Reportagem publicada no jornal Le Monde destaca as vantagens da carne cultivada para o meio ambiente e condena os críticos desse tipo de alimento, afirmando que querem “manter o status quo de nossas dietas”, a despeito dos prejuízos que a dependência do gado causa ao planeta. O raciocínio foi exposto em um fórum promovido pelo jornal francês, que reuniu 15 acadêmicos, entre eles a filósofa Florence Burgat e a geneticista Marie-Claude Marsolier.

Os acadêmicos argumentaram que “as preocupações legítimas sobre a carne convencional são continuamente ignoradas no nível político”. “Ao falar sobre carne cultivada, não devemos perder de vista o quão insustentável é o nosso consumo atual e a necessidade de buscar alternativas”, publicou o jornal.

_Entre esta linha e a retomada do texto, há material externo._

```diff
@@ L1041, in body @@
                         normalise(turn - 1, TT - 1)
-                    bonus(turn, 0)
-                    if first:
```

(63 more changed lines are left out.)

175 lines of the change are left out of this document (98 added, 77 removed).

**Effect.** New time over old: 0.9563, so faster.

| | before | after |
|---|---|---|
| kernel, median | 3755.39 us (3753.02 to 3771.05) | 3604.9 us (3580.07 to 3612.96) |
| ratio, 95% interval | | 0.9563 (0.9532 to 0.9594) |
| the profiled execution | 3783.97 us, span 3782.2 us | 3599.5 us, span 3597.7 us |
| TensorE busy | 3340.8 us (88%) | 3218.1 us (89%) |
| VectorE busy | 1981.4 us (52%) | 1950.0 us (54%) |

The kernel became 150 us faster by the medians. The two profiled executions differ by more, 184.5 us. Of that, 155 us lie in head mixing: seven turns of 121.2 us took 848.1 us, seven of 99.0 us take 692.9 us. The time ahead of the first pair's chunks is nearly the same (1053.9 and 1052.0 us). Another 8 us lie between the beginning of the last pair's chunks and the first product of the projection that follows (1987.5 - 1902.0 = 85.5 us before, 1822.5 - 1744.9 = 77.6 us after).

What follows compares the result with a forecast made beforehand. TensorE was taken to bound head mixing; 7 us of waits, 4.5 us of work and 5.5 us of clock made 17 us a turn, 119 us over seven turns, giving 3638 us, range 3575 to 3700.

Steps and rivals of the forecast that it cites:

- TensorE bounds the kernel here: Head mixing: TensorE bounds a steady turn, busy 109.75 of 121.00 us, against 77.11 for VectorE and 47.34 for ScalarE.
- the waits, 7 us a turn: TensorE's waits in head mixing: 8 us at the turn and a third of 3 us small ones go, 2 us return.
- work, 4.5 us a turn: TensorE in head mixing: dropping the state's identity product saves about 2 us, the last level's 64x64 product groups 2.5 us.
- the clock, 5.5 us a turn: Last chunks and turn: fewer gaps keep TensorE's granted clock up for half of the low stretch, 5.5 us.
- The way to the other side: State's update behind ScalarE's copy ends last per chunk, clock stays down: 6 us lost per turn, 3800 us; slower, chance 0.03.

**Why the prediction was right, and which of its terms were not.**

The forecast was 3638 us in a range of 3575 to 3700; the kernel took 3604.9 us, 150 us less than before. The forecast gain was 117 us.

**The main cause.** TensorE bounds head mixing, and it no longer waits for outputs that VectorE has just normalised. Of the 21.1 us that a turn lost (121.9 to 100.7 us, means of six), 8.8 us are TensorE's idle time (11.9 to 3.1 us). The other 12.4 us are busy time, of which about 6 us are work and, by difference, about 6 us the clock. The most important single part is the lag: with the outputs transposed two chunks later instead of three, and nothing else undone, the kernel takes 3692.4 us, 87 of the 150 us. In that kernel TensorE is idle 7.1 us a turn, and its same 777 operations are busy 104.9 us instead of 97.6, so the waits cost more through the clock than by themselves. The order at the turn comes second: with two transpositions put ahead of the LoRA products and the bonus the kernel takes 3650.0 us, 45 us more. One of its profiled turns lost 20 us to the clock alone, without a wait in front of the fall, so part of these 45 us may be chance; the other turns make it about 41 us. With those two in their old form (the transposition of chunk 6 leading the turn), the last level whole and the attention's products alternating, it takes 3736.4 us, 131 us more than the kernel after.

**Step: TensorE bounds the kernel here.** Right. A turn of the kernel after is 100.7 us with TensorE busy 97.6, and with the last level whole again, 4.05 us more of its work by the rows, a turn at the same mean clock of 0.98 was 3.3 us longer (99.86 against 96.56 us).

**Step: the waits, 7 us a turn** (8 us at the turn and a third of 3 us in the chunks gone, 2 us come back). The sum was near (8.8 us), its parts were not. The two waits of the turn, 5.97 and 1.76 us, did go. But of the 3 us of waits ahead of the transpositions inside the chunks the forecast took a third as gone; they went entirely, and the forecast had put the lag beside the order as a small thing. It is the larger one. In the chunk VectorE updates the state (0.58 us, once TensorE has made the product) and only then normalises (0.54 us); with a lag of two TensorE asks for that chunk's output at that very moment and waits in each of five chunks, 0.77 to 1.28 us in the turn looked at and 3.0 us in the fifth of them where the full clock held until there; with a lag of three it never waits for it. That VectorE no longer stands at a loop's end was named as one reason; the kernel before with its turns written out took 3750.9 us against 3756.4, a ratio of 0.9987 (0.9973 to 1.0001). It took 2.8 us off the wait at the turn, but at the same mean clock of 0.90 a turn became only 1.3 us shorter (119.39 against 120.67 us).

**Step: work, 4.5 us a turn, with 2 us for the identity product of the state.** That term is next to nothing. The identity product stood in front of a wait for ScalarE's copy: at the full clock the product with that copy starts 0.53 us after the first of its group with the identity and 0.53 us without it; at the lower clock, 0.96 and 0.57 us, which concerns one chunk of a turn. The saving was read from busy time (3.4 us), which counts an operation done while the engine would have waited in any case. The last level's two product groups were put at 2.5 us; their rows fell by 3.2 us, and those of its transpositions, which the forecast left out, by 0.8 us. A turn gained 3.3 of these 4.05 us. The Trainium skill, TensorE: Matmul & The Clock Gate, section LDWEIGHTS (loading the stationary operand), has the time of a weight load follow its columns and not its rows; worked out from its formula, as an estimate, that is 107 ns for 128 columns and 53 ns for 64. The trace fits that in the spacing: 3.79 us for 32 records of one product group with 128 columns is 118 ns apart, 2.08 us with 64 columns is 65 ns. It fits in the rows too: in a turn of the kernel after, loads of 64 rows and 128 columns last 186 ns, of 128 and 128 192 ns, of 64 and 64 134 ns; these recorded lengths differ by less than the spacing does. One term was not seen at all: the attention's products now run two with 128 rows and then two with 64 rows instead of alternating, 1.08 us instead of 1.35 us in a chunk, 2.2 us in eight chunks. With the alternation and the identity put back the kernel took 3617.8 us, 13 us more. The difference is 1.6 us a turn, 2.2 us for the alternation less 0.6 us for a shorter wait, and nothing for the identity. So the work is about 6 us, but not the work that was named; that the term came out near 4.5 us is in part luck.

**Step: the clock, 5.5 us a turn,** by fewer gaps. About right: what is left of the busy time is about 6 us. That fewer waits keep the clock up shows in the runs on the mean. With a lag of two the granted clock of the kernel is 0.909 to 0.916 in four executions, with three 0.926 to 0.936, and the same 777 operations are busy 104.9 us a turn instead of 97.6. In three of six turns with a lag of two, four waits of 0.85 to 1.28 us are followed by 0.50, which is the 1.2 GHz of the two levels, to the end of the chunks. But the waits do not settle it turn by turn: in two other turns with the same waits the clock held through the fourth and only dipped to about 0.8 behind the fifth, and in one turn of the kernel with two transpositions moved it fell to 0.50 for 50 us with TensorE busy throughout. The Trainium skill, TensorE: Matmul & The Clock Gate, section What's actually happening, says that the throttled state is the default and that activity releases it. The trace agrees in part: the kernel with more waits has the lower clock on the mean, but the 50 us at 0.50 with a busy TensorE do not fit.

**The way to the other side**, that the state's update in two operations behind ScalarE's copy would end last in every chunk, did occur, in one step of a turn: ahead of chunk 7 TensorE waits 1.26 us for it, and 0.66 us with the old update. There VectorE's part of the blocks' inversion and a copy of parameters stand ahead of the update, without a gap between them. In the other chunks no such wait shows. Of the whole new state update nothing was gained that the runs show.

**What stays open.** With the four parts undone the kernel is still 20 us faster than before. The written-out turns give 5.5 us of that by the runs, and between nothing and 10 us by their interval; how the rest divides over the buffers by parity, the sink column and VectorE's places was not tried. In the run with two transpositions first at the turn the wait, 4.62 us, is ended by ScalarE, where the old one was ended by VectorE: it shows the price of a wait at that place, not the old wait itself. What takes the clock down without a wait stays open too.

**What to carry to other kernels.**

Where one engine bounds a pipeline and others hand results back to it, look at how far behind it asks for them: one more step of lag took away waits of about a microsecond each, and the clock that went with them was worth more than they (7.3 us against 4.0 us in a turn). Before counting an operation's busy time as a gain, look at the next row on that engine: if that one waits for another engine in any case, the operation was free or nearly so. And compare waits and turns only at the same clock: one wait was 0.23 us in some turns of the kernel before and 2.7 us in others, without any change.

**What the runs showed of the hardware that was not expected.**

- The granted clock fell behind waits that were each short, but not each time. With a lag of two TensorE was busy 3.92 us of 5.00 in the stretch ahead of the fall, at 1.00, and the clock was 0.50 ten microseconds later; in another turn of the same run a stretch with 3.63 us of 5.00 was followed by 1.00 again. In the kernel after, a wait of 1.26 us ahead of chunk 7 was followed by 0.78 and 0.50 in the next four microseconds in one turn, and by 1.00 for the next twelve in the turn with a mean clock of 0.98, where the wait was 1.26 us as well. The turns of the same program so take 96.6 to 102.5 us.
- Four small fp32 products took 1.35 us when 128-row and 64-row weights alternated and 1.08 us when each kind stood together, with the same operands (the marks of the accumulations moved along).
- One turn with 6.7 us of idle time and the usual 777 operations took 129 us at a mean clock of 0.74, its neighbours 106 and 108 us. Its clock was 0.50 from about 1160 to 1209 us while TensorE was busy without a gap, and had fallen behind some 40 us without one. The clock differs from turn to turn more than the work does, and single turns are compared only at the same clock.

A reportagem admite que há muitas exigências em torno da carne cultivada e ainda há poucos dados a respeito de seu desenvolvimento. No entanto, as críticas não deveriam encobrir os benefícios que a carne de laboratório pode trazer ao meio ambiente. “Embora as críticas sejam sólidas, é lamentável que às vezes sejam baseadas em dados parciais, desatualizados ou apresentados de forma desonesta”, defenderam os pesquisadores na matéria. E acrescentaram: “há um sólido consenso na comunidade científica sobre a necessidade de reduzir a produção de carne convencional”.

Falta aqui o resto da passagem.